Он выдыхает и опускается рядом.
– Первый год был адом, – продолжает. – Мы не жили – мы боролись. Ты – за право быть собой. Я – за то, чтобы ты осталась. Мы оба воевали. И с собой, и друг с другом. И с ней.
Я знаю, о ком он. Рейчел.
Он напрягается, даже не назвав имени. Его рука плотнее ложится на мой живот, будто защищает.
– Она отравляла воздух, – хрипло говорит он. – Совет, дом, даже наши ночи. Ложью, намёками, подделкой заботы. Думаешь, я не видел, как она ставила под сомнение твоё место рядом со мной?
– Видела, – шепчу. – Но ты её не прогонял.
– Потому что не мог. Я надеялся, что она уйдёт с достоинством.
Я помню её взгляды. Улыбки с ядом. Полуфразы, от которых становилось стыдно. То, как она смотрела на меня, как будто я – ошибка.
– Тогда было не до щенков, – признаю я. – Мы едва держались сами.
– Но ты выдержала. Не ушла. Училась. Боролась. И, чёрт возьми, Белла… – его голос становится тише. – Я злился не потому, что ты выбирала учёбу. А потому что не мог быть рядом, когда тебе было по-настоящему тяжело. Не мог дать ту поддержку, которую ты заслуживала. Я был альфой стаи. Но не был тогда твоим мужчиной.

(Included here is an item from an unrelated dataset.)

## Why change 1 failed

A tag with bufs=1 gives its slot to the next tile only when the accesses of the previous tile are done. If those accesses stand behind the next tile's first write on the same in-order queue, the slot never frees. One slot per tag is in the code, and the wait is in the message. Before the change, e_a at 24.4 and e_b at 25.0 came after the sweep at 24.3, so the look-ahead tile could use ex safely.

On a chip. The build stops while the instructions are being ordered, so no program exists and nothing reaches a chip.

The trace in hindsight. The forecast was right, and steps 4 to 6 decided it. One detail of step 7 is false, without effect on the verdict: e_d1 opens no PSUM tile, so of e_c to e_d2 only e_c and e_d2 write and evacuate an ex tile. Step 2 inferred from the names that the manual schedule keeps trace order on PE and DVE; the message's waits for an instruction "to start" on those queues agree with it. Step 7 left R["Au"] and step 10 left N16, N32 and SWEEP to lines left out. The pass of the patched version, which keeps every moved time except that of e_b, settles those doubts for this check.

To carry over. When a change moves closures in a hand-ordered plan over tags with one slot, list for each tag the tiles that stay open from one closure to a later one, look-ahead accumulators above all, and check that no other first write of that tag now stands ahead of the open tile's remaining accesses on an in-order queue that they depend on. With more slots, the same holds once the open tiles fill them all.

Я беру его ладонь и кладу обратно на живот.
– А теперь?
Он смотрит в глаза. Долго. Медленно.
– А теперь ты – врач. Омега. Жена. Мать. Моя. Всё сразу. Всё – ты.
Он накрывает меня собой. Его тело – щит. Укрытие. Приют. Поцелуй не страстный. Он другой. Медленный, осознанный. С признанием. С вечностью. Потому что новая стая начинается не с первого щенка. А с первой победы – над собой.И друг другом.И прошлым.